Shetty Sandeep, Tolentino Donna, Lau Cheryl, Duffy Donovan, Greenough Anne
Neonatal Intensive Care Centre, St George's University Hospitals NHS Foundation Trust, London, UK.
St George's University of London, London, UK.
Acta Paediatr. 2025 Feb;114(2):393-397. doi: 10.1111/apa.17446. Epub 2024 Oct 8.
To determine whether the use of less-invasive surfactant administration (LISA) had changed between 2018 and 2024.
An online questionnaire was sent to all 191 neonatal units between June 2023 and May 2024. One consultant from each neonatal unit was randomly selected. Follow-up was done by telephone (middle-grade doctor grade and above or alternatively to Advanced Neonatal Nurse Practitioners) for the non-responders.
Response rate was 100%from 191 units neonatal units. LISA was used in 134 (70%) neonatal units in 2024 compared to 35 (18.7%) units in 2018 (p < 0.001). The reason why LISA was not performed was lack of experience/training (51%) or not having a standardised practice/guideline (49%). LISA in the delivery suite (DS) had increased from 2% in 2018 to 16% in 2024, and the use of video laryngoscope for LISA is becoming standard of practice. The oxygen requirement criteria for the use of LISA in both the DS and on neonatal unit had reduced to FiO2 of 0.3 or more.

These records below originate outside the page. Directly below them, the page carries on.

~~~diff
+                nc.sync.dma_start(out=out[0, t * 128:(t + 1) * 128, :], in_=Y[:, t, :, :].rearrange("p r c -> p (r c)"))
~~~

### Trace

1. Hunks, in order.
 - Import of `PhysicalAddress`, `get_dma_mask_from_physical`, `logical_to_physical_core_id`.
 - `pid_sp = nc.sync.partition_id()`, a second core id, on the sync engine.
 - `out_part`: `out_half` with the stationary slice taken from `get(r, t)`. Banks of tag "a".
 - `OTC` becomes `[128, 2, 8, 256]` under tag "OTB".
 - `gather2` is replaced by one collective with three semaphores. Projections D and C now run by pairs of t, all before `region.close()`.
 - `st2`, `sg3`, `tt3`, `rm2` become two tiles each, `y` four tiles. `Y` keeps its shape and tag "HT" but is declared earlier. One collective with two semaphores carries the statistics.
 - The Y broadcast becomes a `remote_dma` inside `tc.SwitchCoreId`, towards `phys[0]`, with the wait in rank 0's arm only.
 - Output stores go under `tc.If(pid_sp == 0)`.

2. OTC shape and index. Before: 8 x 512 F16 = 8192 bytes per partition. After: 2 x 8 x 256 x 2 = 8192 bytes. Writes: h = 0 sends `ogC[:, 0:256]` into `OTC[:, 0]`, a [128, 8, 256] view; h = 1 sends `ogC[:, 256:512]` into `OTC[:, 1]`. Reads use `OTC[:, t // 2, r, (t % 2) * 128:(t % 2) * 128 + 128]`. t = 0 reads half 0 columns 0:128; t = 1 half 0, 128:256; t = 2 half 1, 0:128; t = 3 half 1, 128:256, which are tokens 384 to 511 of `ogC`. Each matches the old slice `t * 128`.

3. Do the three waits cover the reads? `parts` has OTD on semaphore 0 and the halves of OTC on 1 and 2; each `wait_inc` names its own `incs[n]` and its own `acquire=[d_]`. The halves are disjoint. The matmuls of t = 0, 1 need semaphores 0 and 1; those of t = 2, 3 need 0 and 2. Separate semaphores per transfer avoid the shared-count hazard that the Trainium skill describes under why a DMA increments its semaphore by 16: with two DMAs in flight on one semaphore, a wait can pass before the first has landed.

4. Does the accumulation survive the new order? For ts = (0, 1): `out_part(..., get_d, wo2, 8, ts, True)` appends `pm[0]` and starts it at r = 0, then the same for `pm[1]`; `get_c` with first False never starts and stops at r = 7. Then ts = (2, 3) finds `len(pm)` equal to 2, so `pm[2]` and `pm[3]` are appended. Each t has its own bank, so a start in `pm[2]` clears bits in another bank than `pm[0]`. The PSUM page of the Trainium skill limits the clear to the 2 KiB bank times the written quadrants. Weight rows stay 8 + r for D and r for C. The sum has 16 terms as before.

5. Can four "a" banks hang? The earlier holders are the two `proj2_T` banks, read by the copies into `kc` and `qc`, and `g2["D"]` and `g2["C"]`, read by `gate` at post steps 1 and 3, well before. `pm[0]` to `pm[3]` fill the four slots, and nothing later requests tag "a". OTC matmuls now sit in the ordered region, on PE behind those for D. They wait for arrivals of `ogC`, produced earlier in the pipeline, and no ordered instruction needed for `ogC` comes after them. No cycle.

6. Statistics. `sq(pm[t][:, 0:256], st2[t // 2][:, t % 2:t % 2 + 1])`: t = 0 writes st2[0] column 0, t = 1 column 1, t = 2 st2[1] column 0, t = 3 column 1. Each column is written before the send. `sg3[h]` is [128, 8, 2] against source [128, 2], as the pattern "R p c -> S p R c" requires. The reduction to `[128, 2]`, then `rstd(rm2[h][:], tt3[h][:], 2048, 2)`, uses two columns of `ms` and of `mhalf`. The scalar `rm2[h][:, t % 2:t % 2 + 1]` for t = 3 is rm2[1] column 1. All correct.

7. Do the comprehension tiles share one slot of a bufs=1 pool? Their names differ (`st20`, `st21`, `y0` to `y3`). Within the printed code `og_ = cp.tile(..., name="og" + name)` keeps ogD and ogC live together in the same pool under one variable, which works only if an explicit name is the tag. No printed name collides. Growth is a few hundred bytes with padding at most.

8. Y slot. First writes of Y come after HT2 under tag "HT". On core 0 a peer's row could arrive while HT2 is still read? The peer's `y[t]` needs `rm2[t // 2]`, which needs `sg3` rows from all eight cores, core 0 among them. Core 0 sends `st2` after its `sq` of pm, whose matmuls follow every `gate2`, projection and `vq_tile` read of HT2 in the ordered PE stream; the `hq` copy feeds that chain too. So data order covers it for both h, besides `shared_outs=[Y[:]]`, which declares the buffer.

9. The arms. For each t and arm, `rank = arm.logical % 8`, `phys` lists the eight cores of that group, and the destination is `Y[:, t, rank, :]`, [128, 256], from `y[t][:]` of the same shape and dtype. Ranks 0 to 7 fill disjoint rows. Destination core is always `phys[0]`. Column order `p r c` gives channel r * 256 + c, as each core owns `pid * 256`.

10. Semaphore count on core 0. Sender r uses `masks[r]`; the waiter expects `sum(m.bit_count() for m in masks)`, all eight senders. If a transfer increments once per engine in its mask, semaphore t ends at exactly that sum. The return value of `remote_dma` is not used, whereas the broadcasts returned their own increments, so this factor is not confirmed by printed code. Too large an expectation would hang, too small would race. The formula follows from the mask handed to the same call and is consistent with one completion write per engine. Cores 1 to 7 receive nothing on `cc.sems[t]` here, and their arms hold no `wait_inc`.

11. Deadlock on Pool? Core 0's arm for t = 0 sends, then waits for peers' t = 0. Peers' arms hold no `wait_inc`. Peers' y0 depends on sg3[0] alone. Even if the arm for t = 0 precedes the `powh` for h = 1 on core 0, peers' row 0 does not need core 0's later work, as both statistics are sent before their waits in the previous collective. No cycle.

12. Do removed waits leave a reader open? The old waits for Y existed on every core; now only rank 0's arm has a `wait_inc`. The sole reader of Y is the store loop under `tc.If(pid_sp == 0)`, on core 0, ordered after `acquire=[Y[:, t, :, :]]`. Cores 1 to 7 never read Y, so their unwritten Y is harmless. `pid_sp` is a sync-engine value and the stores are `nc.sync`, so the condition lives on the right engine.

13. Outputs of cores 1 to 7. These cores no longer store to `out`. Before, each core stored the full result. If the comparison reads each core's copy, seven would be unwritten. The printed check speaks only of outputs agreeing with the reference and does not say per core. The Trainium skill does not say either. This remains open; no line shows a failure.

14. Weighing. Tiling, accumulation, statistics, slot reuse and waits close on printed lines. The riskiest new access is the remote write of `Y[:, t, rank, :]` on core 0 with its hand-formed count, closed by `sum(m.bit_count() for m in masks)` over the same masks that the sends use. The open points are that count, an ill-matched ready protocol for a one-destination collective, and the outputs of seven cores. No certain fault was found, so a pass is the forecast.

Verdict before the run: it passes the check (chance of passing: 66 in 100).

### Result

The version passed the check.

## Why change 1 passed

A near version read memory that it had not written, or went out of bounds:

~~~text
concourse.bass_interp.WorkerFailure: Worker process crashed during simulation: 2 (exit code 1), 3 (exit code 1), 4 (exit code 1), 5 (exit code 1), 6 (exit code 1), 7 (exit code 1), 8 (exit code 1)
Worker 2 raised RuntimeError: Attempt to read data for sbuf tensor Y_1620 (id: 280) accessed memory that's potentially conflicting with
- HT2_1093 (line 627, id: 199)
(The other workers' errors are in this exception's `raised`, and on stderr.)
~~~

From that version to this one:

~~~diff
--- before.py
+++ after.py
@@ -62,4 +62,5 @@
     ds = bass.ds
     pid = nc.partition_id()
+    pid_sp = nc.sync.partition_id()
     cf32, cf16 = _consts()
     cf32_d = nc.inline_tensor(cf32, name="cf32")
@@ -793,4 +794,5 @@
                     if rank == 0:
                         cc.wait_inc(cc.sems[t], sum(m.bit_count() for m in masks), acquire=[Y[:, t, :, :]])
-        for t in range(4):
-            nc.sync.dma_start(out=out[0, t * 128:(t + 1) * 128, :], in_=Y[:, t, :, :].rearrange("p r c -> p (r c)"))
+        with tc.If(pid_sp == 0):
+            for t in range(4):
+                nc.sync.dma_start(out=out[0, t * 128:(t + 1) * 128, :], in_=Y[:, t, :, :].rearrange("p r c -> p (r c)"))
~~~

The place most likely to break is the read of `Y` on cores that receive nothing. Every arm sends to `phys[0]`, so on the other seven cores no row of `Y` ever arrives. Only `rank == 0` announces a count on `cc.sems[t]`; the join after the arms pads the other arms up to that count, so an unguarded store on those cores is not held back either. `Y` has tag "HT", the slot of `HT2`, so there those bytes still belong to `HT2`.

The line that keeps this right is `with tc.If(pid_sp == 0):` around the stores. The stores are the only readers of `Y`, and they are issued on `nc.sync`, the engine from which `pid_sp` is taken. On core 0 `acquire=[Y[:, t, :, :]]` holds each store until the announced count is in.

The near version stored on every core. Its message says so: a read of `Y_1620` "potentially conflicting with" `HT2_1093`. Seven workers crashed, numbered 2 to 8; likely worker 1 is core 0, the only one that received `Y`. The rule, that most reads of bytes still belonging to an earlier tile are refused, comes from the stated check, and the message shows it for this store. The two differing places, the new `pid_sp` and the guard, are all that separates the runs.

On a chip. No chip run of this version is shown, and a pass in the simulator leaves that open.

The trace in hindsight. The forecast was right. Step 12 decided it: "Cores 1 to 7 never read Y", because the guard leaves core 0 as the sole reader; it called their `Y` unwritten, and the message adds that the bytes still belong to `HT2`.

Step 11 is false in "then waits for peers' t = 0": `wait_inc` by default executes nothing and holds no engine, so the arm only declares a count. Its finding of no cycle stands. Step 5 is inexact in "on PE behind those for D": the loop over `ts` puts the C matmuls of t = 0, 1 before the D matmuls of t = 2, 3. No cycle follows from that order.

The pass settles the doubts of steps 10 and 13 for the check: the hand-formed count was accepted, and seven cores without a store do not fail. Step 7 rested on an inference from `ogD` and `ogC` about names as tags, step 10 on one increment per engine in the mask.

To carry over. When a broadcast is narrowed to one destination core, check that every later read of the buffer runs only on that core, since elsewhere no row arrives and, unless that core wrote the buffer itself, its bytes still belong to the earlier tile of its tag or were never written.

The uptake of LISA had increased in the United Kingdom. There is greater use of LISA in the DS. Lack of training and expertise were the major limiting factors for LISA not being performed.
确定2018年至2024年间,微创表面活性剂给药(LISA)的使用情况是否发生了变化。
在2023年6月至2024年5月期间,向所有191个新生儿病房发送了在线调查问卷。每个新生儿病房随机挑选一名顾问。对于未回复者,通过电话(中级及以上医生级别,或者高级新生儿护士从业者)进行随访。
191个新生儿病房的回复率为100%。2024年,134个(70%)新生儿病房使用了LISA,而2018年为35个(18.7%)病房(p < 0.001)。未进行LISA的原因是缺乏经验/培训(51%)或没有标准化操作/指南(49%)。分娩室(DS)中LISA的使用从2018年的2%增加到2024年的16%,并且用于LISA的视频喉镜的使用正在成为标准操作。在DS和新生儿病房中使用LISA的氧需求标准已降至FiO2为0.3或更高。
在英国,LISA的采用率有所提高。在DS中LISA的使用更为广泛。缺乏培训和专业知识是未进行LISA的主要限制因素。